Travailleurs, réjouissez-vous ! Les chômeurs vont payer pour votre “mérite”

Bouchaib El Bazi

Bruxelles – La Belgique n’a peut-être pas de gouvernement qui tient la distance, mais elle a des idées. Et quelles idées ! Dès 2026, le gouvernement fédéral entend récompenser le travail. Pas en augmentant les salaires, bien sûr – ne rêvons pas – mais en punissant plus sévèrement le chômage. Logique implacable , si l’on rend la vie des chômeurs assez misérable, les autres finiront peut-être par applaudir d’avoir encore un boulot.

C’est donc officiel (en tout cas, selon un enregistrement audio fuité comme un vieux robinet d’administration) , les allocations de chômage perdront leur réduction d’impôt. Traduction concrète ? Moins 200 euros par mois pour les intéressés. Une initiative qui, à défaut de créer des emplois, créera sûrement de l’anxiété, un peu de colère… et une bonne vieille ambiance de lutte des classes. Que demande le peuple ?

🔍 Du savoir… pour ceux qui savent payer

L’annonce, ô combien transparente, a été glissée avec élégance lors d’une conférence privée dans une école de commerce à Bruges. Un événement prestigieux, réservé à ceux qui ont les moyens de s’informer. Pendant que les députés attendent encore les textes législatifs comme des enfants sages à la Saint-Nicolas, quelques initiés savouraient, moyennant participation financière, les dessous croustillants de la future loi programme.

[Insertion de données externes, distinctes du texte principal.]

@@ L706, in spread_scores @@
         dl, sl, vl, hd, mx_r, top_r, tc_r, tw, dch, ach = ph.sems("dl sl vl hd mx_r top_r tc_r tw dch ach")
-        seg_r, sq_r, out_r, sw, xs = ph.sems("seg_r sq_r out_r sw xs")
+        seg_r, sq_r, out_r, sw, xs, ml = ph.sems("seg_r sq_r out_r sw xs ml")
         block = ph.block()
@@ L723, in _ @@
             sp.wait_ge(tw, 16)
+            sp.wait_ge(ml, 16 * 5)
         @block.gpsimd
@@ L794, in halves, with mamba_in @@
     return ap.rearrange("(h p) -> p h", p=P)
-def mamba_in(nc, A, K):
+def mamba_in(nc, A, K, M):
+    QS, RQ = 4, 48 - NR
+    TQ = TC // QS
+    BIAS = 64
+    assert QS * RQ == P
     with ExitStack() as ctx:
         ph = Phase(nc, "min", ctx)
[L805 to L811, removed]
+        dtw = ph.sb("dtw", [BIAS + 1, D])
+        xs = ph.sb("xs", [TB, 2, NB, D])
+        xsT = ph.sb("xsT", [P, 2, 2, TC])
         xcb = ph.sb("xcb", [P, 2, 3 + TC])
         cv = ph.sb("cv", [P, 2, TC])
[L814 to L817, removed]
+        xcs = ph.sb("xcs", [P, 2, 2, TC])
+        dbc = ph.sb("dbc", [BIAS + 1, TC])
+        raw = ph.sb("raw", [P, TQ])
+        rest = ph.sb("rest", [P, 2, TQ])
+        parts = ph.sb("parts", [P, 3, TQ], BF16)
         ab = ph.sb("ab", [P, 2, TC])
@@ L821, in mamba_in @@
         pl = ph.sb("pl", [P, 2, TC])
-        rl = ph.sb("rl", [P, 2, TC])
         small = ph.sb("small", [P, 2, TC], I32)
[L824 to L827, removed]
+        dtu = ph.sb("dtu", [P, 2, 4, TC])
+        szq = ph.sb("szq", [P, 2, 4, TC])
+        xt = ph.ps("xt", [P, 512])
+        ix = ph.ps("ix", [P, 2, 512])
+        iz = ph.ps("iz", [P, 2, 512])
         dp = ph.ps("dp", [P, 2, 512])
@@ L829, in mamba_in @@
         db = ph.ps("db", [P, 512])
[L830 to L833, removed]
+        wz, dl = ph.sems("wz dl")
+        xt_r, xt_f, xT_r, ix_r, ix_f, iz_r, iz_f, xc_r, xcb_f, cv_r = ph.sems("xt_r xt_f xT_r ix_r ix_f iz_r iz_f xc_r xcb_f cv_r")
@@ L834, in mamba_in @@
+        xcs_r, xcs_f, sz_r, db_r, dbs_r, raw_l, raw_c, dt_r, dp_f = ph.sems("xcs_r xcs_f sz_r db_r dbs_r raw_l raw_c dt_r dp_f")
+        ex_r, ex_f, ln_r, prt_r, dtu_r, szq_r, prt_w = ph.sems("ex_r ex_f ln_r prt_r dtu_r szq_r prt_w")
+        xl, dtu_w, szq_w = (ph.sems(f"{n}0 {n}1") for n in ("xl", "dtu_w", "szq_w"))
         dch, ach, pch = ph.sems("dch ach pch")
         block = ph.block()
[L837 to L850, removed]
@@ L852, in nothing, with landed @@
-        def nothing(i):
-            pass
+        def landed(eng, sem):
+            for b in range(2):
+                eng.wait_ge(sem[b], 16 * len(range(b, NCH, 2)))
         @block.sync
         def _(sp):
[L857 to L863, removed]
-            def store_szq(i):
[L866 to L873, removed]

Wesley De Visscher, chef de cabinet du très discret ministre Jan Jambon (N-VA), y a lâché le morceau : “Je ne pense pas que quiconque comprenne cela correctement et certainement pas les journalistes.” Il fallait oser. Et il l’a fait. L’audio, rendu public sous la pression des critiques, révèle une conviction : la réduction d’impôt, c’est bientôt fini. “Ce n’est pas rien”, confesse De Visscher. Il a raison. Pour une fois.

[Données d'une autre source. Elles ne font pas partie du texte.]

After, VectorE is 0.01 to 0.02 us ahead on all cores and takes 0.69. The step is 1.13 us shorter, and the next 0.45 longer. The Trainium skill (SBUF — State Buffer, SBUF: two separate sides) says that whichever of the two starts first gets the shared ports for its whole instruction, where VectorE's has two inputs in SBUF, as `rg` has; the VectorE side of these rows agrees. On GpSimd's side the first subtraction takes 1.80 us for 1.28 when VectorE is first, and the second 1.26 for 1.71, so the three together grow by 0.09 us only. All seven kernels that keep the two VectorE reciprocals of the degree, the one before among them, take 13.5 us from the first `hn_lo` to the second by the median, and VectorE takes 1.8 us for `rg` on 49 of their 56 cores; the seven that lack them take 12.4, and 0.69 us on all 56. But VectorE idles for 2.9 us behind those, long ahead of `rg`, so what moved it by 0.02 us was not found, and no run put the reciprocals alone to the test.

370 millions de bonnes raisons de serrer la vis

La manœuvre devrait rapporter 370 millions d’euros à l’État. On ne sait pas encore très bien comment ces fonds seront utilisés, mais on peut supposer qu’ils n’iront pas à renforcer les services sociaux. Une partie sera redistribuée aux entités fédérées, sans doute pour mieux organiser les files d’attente aux CPAS.

Quant aux bénéficiaires directs de cette réforme ? Ils se reconnaîtront au creux de leur estomac.

 Le Parlement ? Plus tard, merci

Certains députés, comme Vincent Van Quickenborne (Open VLD), avaient flairé le coup depuis février. Il avait déjà interrogé Jambon à ce sujet – sans réponse. Il est vrai qu’il est plus facile de parler politique budgétaire devant un auditoire bienveillant à Bruges qu’en séance plénière face à une opposition hargneuse.

D’ailleurs, l’opposition (Groen et Open VLD, cette fois main dans la main) dénonce une fuite organisée de l’information , les initiés d’abord, la démocratie ensuite. Une stratégie qui ressemble à une masterclass de cynisme politique.

Quand “récompenser le travail” signifie “punir la pauvreté”

Reste cette petite ligne, dans l’accord de coalition, qu’on avait presque oubliée , “récompenser le travail”. Un slogan séduisant, qui aurait pu signifier valorisation salariale, amélioration des conditions de travail, ou soutien à la formation. Mais non. En Belgique, “récompenser le travail” signifie “rendre le non-travail invivable”. C’est moins coûteux, et ça fait joli dans un PowerPoint.

À défaut de protéger les plus vulnérables, le gouvernement innove dans l’art de les rentabiliser. 200 euros à la fois.